I'm grateful to Matthew Lynn in the Daily Telegraph newspaper for alerting me to the research results of academics Pratik Kothari, Don M Chance and Stephen P Ferris from the University of Missouri.
Kothari's team investigated the link between a company's success in terms of profitability and the claims it has made for itself.
As in other walks of life, companies are all-too-ready to designate their own performance as astonishing, incredible, amazing or massive: but it turns out that only incredible is actually true.
Kothari's team looked at all the companies in the S&P 500 list of companies who used extremely flattering language - amazing, or sensational, for instance - to describe their own performance over the period 1999 - 2014. Then the team compared those companies' increases in value over this period with those of other companies on the list.
It turned out that only 18% of these boasting companies markedly increased shareholder value, and that the performance of 75% of them was more or less the same as the average for the whole S&P 500 list.
7%, amusingly (as long as you haven't fallen for the hype), did significantly worse than average.
The results of Kothari's study are that 'unjustified claims of remarkable performance are the norm'. And that 'boasting about performance is rarely associated with value creation and is consistent with executive narcissism'.

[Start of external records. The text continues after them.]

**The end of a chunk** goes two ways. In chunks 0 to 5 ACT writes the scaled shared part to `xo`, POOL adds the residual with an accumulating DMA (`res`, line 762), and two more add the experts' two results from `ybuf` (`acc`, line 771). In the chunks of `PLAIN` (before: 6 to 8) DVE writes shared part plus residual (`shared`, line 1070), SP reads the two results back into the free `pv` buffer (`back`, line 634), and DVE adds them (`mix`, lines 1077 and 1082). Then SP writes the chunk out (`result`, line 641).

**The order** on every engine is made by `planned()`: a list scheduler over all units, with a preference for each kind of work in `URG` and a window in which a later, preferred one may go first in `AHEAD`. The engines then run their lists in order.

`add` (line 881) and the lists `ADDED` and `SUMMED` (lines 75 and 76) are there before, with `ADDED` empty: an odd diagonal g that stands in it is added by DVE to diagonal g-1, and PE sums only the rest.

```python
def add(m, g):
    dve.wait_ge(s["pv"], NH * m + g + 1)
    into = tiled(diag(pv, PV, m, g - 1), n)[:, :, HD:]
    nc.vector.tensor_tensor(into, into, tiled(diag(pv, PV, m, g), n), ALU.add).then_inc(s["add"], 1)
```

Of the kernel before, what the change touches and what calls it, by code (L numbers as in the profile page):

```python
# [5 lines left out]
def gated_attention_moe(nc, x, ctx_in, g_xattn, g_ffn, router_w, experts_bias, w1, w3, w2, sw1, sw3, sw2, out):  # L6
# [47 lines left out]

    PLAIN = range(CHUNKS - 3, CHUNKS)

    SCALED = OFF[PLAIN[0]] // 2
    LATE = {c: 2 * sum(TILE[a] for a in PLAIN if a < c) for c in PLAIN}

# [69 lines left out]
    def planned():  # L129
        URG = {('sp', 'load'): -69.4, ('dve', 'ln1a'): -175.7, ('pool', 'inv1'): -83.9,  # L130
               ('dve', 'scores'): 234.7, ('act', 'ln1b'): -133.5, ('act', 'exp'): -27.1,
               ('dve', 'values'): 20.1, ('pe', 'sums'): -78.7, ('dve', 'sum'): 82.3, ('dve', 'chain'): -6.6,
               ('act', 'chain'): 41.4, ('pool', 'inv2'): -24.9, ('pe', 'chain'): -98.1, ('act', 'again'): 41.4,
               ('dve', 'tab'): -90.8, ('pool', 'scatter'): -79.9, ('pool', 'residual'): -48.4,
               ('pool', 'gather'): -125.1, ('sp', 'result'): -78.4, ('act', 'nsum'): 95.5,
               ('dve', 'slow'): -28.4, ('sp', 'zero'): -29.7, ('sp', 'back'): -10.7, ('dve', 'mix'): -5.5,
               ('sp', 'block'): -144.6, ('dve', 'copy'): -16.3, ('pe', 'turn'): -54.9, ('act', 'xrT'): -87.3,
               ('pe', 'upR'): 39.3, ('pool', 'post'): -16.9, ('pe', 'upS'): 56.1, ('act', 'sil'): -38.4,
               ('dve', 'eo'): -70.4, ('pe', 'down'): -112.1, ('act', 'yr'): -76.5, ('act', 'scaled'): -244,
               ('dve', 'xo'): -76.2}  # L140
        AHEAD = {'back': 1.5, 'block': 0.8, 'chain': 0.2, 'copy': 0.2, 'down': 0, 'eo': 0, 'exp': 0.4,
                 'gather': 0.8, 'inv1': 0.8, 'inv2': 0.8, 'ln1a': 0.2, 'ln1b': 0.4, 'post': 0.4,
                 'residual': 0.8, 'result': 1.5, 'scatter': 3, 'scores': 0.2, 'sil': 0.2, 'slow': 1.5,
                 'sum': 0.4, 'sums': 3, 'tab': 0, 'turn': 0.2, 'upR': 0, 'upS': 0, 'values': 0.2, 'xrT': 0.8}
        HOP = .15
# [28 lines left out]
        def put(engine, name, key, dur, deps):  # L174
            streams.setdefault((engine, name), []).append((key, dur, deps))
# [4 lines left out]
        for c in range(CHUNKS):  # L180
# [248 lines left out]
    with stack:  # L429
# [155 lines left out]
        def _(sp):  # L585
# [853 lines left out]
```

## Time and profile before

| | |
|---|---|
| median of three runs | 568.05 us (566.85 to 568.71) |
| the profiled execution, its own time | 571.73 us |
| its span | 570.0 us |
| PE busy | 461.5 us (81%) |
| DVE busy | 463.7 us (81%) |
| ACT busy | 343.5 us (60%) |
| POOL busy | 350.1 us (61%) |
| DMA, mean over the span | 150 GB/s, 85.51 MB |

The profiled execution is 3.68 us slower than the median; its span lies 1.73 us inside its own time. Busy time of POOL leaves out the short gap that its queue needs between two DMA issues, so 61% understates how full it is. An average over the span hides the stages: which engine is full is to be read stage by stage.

Well, that's no surprise to anyone, is it? People generally notice by themselves if a company has done something profitable. It's only when it hasn't that it has to start bragging to attract attention and investment.
Well, thank heavens people who boast constantly about their business acumen seldom have much power in the real world...
...oh.
Word To Use Today: braggart. This word has been around, doing a very very good job, an amazing job, since the 1200s; but sadly no one knows from whence it came.